Plus, walking is especially great for those who have joint issues. “I love walking. I love it for the joints. It’s just a low-impact form of cardio,” Hecker says. “I would recommend it for anyone who has joint issues or doesn’t want to run and doesn’t want to do that high-impact, high-intensity form of cardio.”

How to maximise your walking workout

The first thing you want to make the most of your walking workout is that you’re hitting a speed to get you that breathlessness or higher heart rate. To ensure you’re able to hit the correct speed, Dr Weinberg suggests that though a podcast can be great while walking, listening to fast-paced music or walking with a friend can help you maintain a good clip.

But if you’re looking to take your walk to the next level and reap the cardiovascular benefits, Golan suggests getting your blood flowing and heart working by increasing your pace to a speed walk, walking uphill, or adding small weights to your routine.
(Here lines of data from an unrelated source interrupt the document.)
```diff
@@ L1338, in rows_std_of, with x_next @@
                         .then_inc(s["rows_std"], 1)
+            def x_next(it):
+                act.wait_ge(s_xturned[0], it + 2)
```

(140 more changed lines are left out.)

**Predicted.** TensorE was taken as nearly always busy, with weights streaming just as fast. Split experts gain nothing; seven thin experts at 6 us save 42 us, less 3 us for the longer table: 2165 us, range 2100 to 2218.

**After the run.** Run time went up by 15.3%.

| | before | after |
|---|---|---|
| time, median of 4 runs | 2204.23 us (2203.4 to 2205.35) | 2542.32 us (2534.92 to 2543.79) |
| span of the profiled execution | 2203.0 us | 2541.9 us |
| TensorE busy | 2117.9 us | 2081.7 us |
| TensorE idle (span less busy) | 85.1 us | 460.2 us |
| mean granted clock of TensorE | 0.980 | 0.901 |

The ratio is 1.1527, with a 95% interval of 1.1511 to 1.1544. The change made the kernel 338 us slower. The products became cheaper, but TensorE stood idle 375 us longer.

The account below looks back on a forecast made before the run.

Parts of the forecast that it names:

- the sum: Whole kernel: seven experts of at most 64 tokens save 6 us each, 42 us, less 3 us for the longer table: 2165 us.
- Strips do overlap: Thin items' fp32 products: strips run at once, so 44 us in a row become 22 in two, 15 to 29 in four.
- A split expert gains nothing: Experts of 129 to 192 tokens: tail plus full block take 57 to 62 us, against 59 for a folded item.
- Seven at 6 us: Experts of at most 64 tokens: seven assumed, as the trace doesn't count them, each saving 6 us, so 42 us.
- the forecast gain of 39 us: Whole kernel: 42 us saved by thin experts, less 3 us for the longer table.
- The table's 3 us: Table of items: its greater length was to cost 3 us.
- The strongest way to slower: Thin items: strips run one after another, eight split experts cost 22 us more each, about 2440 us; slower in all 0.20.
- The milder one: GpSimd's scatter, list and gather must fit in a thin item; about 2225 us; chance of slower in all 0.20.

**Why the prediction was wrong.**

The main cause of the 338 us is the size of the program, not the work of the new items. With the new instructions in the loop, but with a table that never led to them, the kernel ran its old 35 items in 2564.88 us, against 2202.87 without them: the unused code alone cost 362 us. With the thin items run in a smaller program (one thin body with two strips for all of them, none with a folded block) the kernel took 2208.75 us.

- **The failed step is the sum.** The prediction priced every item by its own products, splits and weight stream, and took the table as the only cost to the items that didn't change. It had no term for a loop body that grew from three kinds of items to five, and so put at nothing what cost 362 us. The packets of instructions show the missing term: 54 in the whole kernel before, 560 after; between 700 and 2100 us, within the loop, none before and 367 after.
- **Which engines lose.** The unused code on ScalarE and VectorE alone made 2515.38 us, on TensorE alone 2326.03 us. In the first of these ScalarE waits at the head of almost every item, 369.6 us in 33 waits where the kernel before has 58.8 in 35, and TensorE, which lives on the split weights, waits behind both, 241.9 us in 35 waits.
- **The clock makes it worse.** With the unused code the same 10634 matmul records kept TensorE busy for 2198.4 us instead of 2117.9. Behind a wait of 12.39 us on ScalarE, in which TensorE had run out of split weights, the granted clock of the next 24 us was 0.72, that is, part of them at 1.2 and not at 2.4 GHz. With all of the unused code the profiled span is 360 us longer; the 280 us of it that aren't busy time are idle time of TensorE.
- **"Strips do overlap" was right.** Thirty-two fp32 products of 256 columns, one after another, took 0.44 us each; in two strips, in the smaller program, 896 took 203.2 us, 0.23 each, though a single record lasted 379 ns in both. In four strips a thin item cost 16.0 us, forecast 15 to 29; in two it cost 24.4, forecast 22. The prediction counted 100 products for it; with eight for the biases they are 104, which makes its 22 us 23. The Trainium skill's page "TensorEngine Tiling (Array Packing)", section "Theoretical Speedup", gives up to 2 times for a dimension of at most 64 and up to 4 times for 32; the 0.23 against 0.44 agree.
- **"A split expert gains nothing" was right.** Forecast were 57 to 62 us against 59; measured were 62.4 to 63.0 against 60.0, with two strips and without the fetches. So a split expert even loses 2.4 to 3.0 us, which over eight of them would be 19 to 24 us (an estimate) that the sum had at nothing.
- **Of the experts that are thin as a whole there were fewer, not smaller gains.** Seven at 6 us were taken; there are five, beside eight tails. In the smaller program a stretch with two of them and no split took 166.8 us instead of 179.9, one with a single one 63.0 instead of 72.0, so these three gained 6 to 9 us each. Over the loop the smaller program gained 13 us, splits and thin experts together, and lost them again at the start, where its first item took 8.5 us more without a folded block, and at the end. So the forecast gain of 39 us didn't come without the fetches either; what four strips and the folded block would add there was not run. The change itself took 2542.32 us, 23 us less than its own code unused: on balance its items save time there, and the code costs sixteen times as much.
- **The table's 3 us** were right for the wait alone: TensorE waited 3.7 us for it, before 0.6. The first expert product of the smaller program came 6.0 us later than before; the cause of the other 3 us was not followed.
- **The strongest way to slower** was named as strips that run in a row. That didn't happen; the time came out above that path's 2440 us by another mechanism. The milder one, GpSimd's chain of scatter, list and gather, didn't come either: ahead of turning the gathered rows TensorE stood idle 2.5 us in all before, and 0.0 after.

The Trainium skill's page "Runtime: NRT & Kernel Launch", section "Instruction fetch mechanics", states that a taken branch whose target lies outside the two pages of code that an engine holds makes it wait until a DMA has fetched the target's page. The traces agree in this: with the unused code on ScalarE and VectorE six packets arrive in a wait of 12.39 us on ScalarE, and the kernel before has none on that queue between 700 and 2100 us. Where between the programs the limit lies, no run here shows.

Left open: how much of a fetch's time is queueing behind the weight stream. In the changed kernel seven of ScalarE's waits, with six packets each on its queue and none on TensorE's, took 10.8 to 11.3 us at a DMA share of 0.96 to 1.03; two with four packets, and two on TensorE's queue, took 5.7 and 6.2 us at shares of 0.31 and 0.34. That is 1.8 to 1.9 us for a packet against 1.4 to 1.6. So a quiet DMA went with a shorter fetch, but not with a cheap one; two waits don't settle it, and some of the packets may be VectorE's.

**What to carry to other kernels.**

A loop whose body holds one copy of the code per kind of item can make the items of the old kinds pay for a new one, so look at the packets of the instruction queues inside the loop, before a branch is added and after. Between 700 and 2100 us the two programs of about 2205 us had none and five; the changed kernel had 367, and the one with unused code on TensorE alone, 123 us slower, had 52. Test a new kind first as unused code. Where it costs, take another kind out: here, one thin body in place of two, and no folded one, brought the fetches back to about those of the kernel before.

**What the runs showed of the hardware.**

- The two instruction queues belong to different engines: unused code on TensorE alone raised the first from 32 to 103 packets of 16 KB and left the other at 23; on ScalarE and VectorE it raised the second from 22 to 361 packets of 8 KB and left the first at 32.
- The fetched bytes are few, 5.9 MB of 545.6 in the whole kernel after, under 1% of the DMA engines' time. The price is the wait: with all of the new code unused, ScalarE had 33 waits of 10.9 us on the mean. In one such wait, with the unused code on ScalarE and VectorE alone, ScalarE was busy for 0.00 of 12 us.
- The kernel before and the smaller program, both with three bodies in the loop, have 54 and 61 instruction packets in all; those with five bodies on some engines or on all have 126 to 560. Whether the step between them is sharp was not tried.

And if you’re really looking to switch it up, Golan says hiking can be a great option to be kind to your joints but still get your heart rate up.

If walking at a faster rate isn’t in the cards for you, Hecker says increasing the duration of your walk can also be a great option. If you’d normally go for a 30-minute run, but you want to walk one particular day, you can for an hour for similar benefits, she says.

In the end, it’s important to just get yourself moving to the best of your ability. “We make exercise so complicated,” Dr Weinberg says. “It’s really not complicated. You have two feet. You’ve got outside. Just use it.”